Saber liderar pode não ser um dom, mas é uma arte desenvolvida por poucos. Compreender estratégias e, depois de filtradas, repassá-las a cada membro de sua equipe, para que idéias realizem-se de forma orquestrada e harmônica, consiste em um dos principais méritos dos grandes líderes. Para premiar os executivos de TI que se destacaram nesta missão ao longo do último ano, o jornal Computerworld realiza o prêmio IT Leaders, resultado de uma pesquisa exclusiva realizada em parceria com a PricewaterhouseCoopers. A premiação avalia a gestão de TI dentro das empresas brasileiras com atenção aos seguintes critérios: alinhamento ao negócio, prestação de contas, gestão dos recursos, gestão de riscos e gestão do desempenho. Conheça os vencedores e as lições que aprenderam ocupando o cargo de CIO.
Transparência
"Nos últimos dez anos, eles [executivos de negócios] passaram a perceber a importância da TI e, por isso, a relação melhorou significativamente. Com meus pares, também, o relacionamento é muito bom. A TI é tratada de forma pragmática.

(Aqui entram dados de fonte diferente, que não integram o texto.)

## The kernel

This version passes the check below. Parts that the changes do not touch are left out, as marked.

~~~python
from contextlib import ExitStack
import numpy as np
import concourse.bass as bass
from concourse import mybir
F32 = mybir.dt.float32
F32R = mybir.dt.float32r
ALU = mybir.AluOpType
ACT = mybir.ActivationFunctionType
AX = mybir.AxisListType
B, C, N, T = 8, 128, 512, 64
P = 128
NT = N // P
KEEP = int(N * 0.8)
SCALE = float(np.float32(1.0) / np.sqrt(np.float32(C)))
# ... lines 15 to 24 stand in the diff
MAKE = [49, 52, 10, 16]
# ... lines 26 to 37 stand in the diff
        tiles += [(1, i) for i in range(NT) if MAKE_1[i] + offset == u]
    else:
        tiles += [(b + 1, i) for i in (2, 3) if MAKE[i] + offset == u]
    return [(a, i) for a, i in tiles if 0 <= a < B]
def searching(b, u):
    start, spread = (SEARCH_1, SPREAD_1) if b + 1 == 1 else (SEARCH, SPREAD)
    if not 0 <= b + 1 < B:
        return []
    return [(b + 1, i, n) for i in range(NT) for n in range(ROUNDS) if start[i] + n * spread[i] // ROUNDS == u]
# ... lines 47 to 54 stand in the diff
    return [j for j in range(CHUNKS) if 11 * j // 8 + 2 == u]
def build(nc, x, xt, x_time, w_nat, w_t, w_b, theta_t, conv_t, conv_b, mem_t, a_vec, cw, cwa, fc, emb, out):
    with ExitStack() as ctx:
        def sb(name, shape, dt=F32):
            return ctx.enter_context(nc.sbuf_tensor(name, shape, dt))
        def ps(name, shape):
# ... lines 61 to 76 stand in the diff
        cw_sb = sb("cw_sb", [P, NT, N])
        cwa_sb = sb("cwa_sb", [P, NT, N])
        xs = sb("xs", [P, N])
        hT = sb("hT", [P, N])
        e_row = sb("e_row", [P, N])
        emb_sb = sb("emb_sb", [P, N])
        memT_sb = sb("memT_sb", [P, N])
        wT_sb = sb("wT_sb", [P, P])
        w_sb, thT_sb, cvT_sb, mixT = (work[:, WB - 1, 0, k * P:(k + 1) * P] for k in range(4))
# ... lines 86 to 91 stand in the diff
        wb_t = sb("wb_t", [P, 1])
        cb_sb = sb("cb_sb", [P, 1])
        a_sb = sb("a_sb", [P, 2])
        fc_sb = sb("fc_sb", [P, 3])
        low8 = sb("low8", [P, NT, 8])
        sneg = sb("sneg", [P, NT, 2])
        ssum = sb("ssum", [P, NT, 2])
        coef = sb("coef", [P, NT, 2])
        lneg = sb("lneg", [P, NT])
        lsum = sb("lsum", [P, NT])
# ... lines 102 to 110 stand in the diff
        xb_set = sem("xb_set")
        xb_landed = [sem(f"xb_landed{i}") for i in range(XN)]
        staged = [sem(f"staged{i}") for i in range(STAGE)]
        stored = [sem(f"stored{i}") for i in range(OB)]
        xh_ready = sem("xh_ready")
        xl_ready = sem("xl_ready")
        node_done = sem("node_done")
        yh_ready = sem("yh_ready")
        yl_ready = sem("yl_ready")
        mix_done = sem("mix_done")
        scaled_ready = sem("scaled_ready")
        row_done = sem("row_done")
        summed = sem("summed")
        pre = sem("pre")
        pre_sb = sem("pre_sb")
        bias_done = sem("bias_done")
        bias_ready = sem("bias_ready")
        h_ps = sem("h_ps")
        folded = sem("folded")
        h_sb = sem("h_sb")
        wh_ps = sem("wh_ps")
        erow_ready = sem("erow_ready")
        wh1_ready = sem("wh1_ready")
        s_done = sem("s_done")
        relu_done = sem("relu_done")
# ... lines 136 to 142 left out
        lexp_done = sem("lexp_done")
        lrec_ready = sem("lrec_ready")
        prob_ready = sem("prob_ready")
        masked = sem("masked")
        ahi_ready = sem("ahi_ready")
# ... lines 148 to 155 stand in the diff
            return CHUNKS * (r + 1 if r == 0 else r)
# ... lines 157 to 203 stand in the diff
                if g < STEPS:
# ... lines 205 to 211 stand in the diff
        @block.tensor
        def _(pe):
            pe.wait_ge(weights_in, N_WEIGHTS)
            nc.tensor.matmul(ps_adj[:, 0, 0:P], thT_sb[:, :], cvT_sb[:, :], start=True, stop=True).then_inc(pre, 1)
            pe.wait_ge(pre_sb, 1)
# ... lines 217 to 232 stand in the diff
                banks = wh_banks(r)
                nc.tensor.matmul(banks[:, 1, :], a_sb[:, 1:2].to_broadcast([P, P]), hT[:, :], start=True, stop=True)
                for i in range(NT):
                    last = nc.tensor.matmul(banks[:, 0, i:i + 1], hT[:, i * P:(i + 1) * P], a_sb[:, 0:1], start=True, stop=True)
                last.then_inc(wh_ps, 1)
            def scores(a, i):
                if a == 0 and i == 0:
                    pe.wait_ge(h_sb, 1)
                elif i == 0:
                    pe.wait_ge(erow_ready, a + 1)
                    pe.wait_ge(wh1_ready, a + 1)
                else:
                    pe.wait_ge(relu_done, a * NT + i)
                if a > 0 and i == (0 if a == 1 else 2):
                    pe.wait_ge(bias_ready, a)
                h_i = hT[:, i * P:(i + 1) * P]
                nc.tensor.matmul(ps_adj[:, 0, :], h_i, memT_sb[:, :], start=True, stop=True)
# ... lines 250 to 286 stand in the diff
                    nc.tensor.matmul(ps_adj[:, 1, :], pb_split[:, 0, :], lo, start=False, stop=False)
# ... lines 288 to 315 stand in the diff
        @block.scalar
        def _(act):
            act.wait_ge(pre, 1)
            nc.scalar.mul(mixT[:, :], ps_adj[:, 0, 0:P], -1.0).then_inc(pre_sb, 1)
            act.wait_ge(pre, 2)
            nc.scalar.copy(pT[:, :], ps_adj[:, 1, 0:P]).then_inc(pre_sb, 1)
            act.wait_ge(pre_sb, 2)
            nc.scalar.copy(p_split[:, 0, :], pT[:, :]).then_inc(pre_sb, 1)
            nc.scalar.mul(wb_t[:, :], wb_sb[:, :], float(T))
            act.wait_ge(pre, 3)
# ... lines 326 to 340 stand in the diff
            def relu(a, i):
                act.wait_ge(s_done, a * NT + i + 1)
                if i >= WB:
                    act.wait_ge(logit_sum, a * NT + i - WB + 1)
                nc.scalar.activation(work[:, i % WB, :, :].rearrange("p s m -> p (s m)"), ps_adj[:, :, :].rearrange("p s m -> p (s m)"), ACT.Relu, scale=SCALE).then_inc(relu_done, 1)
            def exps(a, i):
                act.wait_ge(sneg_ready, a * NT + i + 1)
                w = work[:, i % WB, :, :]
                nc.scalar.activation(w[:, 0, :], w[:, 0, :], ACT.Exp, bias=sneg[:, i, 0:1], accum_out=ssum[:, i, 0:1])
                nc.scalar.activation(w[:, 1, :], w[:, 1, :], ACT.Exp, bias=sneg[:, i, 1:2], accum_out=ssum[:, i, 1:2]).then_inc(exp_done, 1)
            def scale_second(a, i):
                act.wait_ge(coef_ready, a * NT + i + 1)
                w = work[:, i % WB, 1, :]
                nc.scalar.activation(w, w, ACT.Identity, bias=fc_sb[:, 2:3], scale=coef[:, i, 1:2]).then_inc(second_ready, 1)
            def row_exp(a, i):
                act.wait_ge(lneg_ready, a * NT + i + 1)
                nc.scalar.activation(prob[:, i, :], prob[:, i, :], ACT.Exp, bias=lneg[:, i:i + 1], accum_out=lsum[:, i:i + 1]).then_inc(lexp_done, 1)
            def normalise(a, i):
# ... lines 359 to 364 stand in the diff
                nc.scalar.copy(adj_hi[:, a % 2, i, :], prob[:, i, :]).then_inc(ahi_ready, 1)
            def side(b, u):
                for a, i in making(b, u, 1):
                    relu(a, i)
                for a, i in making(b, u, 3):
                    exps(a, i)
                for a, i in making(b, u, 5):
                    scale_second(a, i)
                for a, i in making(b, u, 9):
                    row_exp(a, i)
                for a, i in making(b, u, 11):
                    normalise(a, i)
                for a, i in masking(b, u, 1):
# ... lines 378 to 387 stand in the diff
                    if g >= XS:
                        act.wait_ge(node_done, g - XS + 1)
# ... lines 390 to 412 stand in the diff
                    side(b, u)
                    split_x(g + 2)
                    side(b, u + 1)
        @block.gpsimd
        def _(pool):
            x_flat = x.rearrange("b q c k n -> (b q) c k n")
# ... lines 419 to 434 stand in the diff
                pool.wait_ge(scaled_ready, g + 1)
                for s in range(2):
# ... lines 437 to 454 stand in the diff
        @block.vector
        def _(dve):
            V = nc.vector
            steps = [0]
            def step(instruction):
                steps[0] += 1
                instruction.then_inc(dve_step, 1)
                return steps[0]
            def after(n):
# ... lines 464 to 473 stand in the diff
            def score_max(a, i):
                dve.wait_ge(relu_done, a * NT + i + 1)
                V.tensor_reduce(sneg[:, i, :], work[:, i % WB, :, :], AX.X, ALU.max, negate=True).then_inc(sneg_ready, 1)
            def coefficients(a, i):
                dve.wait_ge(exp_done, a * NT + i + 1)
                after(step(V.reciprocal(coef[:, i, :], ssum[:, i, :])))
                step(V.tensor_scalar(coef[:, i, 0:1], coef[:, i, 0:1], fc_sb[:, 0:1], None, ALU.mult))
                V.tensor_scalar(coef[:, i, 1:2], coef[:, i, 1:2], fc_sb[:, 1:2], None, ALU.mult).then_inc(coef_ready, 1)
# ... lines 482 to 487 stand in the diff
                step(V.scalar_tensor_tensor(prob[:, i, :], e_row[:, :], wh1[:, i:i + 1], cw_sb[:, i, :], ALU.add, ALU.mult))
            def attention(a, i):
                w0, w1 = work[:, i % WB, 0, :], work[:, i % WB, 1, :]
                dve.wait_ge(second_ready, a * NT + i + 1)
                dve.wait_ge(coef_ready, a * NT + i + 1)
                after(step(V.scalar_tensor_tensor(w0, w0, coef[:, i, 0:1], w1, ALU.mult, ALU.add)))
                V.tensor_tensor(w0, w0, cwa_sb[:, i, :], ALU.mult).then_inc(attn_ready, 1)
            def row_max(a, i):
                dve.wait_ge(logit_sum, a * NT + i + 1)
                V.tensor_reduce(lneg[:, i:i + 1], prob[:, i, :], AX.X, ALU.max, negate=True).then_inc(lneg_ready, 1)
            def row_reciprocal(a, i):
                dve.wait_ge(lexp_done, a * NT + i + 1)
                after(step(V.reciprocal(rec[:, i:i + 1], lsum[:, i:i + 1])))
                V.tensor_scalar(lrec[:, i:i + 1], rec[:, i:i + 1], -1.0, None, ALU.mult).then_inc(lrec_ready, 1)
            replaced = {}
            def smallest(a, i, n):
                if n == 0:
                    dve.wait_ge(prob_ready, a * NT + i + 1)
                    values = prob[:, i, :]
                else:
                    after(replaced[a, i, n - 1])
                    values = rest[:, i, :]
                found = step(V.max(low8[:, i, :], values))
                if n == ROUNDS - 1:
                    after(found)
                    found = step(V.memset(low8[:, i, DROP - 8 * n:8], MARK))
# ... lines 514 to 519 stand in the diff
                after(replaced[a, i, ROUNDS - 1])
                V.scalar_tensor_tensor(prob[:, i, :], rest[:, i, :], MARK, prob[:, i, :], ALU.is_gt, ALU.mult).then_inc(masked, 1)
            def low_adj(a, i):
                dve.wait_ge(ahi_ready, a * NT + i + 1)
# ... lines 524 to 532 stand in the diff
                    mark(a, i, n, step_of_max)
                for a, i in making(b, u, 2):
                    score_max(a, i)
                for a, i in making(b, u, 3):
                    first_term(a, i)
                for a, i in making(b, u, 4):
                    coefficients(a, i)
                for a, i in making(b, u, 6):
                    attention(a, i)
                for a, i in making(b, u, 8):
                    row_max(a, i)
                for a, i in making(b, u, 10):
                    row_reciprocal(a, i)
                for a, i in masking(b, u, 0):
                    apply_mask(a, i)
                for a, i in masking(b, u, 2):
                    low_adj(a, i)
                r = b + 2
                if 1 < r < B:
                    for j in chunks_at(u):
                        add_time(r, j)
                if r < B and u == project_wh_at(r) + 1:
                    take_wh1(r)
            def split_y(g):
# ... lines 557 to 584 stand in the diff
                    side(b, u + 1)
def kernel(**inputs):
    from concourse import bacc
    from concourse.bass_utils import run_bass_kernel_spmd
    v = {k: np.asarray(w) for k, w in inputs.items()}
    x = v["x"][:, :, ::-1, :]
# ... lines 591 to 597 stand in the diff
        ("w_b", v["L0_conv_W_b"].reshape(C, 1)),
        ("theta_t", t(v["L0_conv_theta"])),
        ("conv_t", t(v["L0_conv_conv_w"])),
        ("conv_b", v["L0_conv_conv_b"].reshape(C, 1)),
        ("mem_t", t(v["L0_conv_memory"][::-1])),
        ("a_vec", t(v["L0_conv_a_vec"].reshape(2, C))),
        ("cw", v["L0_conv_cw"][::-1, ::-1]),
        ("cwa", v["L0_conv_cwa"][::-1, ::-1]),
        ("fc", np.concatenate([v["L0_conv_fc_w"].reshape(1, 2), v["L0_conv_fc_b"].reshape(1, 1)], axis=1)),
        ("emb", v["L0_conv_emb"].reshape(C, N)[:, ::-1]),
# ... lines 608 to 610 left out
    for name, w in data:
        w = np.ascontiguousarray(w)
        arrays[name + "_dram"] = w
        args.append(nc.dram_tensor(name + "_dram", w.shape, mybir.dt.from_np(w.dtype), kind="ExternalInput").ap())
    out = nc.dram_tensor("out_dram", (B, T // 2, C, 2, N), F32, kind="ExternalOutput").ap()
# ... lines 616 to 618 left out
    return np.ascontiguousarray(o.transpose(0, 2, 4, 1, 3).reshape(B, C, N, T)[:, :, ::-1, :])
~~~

Eles sabem que o departamento vai garantir a sustentabilidade da empresa. Já em relação à minha equipe, a questão decisiva é conseguir transmitir os conceitos e idéias de forma mais concisa e transparente", Cláudio Fontes, CIO da Spaipa, IT Leader na categoria Indústria de Alimentos e Bebidas.
Empreendedorismo
"O futuro demanda que os profissionais de TI sejam intra-empreendedores, dentro da sua célula de trabalho, sempre preocupados com custo, inovação, relacionamento e comunicação. A tecnologia é commodity e o profissional precisa tirar valor disto. Acho que uma empresa usuária não pode investir tanto em pessoas técnicas, mas sim em pessoas mais funcionais, com visão mais ampla. Não é fácil encontrar essas pessoas no mercado, porque as faculdades estão formando técnicos. Mas, com o apoio do RH, é possível estabelecer um plano de treinamento para o pessoal mais técnico, desde que esses profissionais tenham habilidades para tanto", Sérgio Luiz de Oliveira, CIO da Ticket, IT Leader na categoria Serviços.
Inovação
"O papel do CIO não é o de inventar novamente a roda. Mas ver o que está sendo feito e analisar como cortar caminhos. O profissional de TI de hoje não pode ter limitações para competir no mundo globalizado como, por exemplo, ter dificuldade com idiomas. Especialmente se considerarmos que o Brasil tem grande chance de ser fornecedor de soluções em nível mundial", José Luis Antunes, CIO da Klabin e IT Leader na categoria Indústria de Papel e Celulose.
Carisma
"Reter os profissionais é um dos grandes desafios. Impedir que os talentos da equipe abandonem o Rio Grande do Sul [onde ficam as instalações da empresa] para ir para o Rio de Janeiro, São Paulo, Minas Gerais ou até para o exterior. Outra questão é que o profissional de TI, hoje, fundamentalmente, tem de aprender e focar mais nas regulamentações, Cobit, ITIL, além de se aprofundar em [temas como] segurança. Isso tudo sem perder a visão de negócio", Luis Antônio Janssen, CIO da Yara, IT Leader na categoria Indústria Química e Petroquímica.
Comunicação
"Com a posição [de CIO], percebi a importância de me comunicar bem e fazer a gestão das expectativas. Além disso, a posição exige que eu seja pró-ativo. Passo a maior parte do meu tempo fazendo networking. Quanto ao futuro, acho que o caminho é não ficar tão preso à tecnologia e sim aos processos do negócio", Marcelo Camêlo, CIO da Hering, IT Leader na categoria Indústria de Bens de Consumo.